Research and clinical care have moved into the new era of molecular medicine and genomic/molecular characterizations of human tissue. This is especially true in breast cancer care. Mainstream use of molecular tests is a common practice for clinical research and application. Research efforts to create molecular panels can be best done with nucleic acid derived from fresh tissue or formalin-fixed paraffin-embedded block repository. This ensures that the nucleic acid quality is high. 
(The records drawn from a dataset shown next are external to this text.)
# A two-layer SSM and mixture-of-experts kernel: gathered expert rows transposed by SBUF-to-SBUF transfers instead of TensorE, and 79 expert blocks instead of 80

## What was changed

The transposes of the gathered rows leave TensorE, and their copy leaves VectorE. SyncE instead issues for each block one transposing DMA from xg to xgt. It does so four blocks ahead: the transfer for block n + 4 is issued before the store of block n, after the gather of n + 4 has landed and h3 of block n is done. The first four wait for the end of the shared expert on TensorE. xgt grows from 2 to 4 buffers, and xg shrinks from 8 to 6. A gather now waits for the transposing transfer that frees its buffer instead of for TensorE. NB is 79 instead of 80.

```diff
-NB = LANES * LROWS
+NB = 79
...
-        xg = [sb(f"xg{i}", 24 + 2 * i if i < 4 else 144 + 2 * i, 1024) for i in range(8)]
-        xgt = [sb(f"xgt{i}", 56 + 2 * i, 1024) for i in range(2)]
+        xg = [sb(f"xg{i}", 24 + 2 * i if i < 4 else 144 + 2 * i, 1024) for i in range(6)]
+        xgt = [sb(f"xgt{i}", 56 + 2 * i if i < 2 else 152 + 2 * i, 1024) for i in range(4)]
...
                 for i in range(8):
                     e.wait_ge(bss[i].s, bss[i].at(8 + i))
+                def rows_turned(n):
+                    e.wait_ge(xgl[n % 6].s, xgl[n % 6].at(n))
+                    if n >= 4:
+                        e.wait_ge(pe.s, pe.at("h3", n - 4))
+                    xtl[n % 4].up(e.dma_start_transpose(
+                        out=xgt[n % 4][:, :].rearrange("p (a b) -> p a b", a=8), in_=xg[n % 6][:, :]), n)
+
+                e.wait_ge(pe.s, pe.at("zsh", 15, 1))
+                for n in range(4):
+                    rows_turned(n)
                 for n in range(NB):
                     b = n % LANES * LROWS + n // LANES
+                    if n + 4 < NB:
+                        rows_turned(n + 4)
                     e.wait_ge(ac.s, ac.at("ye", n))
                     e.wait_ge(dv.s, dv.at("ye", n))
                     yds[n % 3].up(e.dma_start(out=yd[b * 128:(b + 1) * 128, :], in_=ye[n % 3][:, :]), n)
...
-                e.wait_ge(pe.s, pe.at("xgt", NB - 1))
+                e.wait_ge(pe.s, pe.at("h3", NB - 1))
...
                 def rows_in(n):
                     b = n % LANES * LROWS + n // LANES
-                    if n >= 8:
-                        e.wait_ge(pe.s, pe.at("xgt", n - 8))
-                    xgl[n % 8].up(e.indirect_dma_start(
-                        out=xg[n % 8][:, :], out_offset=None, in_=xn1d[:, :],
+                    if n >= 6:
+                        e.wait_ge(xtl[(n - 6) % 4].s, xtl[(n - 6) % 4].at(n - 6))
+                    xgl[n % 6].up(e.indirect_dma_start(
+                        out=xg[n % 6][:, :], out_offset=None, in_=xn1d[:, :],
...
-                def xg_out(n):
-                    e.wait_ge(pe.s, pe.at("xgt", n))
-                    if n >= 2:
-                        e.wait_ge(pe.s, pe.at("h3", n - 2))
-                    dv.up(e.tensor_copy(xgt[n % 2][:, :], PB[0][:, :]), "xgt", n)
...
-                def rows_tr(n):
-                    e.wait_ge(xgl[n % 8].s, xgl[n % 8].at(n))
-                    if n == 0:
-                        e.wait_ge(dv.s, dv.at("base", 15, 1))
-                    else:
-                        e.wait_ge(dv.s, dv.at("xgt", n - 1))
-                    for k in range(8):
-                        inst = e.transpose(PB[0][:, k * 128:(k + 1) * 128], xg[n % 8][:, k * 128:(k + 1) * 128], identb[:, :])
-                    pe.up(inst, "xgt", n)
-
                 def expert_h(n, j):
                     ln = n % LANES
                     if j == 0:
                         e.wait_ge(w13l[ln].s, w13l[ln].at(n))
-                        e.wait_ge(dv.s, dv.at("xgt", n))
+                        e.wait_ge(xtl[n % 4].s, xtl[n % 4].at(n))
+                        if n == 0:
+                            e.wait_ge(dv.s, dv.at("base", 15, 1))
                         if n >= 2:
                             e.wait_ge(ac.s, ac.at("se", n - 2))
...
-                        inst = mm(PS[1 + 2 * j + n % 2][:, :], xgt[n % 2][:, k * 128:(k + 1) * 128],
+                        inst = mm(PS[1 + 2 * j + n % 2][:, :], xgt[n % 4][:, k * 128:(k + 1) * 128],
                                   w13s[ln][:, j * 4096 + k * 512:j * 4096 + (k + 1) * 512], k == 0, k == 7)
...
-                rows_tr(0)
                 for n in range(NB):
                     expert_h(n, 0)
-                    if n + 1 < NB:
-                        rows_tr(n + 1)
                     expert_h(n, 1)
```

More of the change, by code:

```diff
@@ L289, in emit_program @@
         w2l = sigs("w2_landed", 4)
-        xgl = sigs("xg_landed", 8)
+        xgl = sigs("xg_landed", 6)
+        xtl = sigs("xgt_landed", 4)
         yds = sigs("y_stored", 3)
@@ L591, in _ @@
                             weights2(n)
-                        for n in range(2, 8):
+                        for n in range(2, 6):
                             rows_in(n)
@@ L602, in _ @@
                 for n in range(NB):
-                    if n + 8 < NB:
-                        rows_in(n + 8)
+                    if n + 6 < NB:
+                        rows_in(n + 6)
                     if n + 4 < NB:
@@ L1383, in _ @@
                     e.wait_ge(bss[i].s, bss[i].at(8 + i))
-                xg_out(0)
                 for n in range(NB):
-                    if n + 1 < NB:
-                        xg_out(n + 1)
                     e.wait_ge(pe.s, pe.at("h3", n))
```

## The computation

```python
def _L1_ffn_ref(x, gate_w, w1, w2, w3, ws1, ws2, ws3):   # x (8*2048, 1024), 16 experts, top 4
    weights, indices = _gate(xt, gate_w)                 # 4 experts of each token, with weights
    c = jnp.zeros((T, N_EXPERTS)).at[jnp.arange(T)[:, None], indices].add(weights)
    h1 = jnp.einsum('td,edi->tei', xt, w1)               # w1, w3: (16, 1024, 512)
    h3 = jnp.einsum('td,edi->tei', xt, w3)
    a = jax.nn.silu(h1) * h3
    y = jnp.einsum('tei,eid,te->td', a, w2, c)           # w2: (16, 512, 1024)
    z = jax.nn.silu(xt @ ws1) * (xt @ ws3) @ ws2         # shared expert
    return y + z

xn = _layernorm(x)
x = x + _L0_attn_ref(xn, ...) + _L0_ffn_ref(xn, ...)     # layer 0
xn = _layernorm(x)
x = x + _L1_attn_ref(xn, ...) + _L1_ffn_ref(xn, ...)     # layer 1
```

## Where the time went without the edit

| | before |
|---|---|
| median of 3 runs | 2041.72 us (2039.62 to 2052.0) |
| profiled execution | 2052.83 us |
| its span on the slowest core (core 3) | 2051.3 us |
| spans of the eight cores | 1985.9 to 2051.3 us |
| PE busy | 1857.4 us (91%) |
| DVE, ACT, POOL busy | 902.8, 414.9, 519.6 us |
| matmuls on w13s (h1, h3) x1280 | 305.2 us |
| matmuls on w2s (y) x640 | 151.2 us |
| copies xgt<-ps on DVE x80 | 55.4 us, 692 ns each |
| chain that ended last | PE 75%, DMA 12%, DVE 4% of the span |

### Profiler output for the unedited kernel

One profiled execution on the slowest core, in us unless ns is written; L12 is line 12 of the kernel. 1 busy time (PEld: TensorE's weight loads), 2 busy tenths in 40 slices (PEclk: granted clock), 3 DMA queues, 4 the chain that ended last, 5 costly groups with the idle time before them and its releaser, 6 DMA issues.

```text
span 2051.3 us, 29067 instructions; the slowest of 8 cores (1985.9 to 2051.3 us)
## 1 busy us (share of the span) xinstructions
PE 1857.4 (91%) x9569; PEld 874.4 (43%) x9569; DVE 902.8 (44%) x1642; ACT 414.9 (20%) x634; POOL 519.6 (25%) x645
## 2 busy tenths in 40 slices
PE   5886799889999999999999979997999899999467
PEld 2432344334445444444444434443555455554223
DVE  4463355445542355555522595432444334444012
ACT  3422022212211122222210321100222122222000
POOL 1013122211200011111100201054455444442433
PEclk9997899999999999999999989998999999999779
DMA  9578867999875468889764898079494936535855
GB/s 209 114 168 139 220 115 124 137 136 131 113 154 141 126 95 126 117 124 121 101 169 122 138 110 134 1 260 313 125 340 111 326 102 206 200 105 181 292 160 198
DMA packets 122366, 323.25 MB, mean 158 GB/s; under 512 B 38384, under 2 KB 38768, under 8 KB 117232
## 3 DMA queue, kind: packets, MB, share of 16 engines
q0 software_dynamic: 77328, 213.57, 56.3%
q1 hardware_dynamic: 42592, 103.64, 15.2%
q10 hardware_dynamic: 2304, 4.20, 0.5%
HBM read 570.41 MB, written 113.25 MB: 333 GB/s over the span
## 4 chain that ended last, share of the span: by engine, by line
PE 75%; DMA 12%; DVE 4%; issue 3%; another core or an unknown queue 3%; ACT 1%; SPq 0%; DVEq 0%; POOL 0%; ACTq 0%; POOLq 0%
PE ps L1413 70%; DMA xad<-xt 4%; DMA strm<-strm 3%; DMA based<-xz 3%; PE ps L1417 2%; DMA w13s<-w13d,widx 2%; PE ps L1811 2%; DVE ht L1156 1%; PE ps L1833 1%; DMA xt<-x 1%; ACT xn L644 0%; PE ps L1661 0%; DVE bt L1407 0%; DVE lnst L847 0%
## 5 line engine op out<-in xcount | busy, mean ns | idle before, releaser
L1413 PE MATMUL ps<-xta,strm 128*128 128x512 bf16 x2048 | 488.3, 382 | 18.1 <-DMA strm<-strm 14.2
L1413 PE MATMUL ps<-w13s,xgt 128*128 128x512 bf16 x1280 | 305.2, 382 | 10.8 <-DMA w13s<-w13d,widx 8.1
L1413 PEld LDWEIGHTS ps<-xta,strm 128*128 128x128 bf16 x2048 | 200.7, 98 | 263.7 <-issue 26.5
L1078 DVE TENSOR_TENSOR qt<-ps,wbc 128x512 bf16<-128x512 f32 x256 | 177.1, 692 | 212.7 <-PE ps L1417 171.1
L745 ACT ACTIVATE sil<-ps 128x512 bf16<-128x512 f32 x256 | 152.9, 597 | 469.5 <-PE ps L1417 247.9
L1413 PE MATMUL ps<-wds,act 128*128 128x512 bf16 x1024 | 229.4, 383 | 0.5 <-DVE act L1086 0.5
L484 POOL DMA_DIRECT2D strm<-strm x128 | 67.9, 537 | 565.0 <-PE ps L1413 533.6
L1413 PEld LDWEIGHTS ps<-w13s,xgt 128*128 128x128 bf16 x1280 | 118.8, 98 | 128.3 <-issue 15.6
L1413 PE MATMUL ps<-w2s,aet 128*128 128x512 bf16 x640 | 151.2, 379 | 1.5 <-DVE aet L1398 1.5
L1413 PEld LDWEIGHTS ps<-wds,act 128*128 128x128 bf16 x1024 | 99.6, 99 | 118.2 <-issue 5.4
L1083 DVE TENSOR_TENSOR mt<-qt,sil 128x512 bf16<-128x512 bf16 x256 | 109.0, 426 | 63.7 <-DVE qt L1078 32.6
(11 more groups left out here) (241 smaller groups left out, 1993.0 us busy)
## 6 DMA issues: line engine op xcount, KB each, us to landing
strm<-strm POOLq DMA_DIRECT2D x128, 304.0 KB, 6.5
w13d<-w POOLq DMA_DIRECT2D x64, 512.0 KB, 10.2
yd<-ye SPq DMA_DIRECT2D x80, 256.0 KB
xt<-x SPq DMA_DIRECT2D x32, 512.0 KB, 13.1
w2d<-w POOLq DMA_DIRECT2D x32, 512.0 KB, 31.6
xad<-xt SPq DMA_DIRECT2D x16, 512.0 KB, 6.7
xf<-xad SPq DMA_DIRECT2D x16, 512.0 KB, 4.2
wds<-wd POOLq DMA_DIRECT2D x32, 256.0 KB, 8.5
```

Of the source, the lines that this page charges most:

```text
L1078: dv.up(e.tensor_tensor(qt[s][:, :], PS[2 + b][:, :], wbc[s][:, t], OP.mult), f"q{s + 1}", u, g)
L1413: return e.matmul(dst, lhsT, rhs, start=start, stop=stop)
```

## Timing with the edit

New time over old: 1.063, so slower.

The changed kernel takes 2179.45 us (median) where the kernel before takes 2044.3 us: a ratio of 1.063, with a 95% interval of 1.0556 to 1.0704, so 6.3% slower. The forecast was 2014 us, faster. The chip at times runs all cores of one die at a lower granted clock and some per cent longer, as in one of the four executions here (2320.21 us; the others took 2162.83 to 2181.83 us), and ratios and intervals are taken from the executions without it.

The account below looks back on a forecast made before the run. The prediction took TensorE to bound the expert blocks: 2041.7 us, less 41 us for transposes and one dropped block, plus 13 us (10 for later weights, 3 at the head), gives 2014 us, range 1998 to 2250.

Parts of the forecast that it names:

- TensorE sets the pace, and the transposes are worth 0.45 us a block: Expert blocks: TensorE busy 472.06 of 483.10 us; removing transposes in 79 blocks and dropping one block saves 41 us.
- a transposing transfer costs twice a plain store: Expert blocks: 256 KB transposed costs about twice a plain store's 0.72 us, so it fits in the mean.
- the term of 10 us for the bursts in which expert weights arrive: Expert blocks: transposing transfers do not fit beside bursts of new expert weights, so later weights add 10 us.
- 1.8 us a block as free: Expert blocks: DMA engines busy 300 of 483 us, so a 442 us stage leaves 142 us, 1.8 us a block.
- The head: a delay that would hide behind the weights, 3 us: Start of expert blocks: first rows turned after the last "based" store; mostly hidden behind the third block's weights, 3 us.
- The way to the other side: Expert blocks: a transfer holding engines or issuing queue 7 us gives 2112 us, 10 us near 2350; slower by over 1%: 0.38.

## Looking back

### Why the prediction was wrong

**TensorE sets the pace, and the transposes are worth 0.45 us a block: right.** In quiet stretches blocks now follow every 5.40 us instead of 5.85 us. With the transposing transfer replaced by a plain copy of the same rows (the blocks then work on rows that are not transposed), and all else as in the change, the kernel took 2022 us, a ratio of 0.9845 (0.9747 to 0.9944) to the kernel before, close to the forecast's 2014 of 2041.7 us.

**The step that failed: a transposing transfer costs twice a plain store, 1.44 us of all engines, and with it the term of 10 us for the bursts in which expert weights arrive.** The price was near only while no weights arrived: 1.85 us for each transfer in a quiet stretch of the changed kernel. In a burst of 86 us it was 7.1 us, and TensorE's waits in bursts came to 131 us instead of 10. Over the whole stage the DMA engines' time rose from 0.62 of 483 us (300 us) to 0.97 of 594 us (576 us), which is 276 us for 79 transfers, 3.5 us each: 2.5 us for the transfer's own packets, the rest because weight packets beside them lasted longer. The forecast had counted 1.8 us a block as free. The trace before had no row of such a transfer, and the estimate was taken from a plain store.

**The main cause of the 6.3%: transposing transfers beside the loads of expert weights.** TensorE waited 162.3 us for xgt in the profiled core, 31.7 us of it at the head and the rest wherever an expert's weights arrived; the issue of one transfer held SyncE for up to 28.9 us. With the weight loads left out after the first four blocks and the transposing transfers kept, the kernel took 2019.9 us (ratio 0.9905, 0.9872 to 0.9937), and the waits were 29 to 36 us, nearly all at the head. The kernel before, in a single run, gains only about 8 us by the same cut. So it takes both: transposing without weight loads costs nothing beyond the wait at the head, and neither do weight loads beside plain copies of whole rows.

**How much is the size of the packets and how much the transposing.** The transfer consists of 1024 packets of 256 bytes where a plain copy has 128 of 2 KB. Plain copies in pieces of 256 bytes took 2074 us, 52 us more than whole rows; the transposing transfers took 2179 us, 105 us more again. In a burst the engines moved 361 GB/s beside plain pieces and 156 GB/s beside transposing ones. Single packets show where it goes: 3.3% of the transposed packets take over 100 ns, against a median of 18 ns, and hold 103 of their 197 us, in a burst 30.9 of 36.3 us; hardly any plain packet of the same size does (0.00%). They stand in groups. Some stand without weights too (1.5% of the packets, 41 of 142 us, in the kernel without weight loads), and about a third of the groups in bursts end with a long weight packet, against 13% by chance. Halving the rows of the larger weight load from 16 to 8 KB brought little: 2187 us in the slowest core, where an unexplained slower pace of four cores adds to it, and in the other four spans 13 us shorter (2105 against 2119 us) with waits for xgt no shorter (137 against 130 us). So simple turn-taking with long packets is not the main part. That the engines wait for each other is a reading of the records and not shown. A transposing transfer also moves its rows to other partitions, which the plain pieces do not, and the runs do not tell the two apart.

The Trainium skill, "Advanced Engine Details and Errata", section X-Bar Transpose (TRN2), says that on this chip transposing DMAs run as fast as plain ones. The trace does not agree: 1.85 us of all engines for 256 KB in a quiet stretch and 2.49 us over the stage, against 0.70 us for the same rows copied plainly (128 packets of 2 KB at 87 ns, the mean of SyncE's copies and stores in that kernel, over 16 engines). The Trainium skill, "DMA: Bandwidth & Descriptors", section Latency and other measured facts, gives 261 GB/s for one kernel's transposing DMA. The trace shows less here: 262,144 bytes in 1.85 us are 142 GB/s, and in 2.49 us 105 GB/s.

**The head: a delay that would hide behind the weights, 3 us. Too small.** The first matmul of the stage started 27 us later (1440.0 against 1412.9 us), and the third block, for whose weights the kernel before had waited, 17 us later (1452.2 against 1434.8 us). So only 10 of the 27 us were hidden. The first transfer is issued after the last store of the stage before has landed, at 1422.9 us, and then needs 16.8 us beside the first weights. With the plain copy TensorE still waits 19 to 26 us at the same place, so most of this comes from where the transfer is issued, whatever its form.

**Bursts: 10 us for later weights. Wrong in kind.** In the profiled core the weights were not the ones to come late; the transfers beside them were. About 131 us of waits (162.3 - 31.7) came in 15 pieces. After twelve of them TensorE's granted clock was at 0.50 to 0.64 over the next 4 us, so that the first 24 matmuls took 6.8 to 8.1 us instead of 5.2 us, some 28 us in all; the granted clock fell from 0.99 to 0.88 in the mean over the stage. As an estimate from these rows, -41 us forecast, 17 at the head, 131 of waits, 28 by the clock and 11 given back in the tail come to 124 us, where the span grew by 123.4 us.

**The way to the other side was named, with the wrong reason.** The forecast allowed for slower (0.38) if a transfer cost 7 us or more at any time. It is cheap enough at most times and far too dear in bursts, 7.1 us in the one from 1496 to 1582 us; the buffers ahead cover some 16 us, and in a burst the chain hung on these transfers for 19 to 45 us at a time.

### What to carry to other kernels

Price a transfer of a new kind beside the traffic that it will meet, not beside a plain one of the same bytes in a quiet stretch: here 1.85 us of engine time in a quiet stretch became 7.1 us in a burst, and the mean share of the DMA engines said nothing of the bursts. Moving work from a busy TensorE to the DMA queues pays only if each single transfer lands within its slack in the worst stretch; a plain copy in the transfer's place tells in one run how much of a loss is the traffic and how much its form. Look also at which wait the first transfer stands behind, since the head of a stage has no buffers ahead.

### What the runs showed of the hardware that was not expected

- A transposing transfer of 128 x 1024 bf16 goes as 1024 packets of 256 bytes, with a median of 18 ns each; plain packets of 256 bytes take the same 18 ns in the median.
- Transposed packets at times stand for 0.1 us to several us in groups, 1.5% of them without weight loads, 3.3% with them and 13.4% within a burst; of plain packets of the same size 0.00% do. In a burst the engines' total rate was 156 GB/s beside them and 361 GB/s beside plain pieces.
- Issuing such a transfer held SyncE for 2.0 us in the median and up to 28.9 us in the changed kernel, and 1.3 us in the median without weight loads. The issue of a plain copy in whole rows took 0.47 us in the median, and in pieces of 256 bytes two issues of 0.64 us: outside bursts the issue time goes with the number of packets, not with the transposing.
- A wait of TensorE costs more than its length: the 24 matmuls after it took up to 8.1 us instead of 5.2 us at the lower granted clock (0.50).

Comparing Quality Between Frozen and FFPE Breast Cancer Samples

Image Source: Google

For clinical research cohorts, however, it is not always possible to obtain fresh or frozen tissues. When molecular predictors for long-term outcomes are required, archived formalin-fixed paraffin-embedded (FFPE), tissues are often available. FFPE tissues are not suitable for molecular or genomics measurements. This is due to poor-quality DNA and RNA from FFPE tissue blocks. 

Nucleic acids taken from FFPE tissue blocks are of poor quality, which raises questions about the validity of next-generation sequencing (NGS), from FFPE tissues. The research goal is, for example, to identify genetic and molecular markers of future breast carcinoma from benign breast biopsy tissue that was archived years before the event. 

There are so many research centers exploring methodologic methods to optimize DNA sequencing using FFPE tissues in order to assist this effort. This report describes a method to simultaneously evaluate paired FFPE DNA and frozen DNA to verify the validity of sequencing results from FFPE tissue.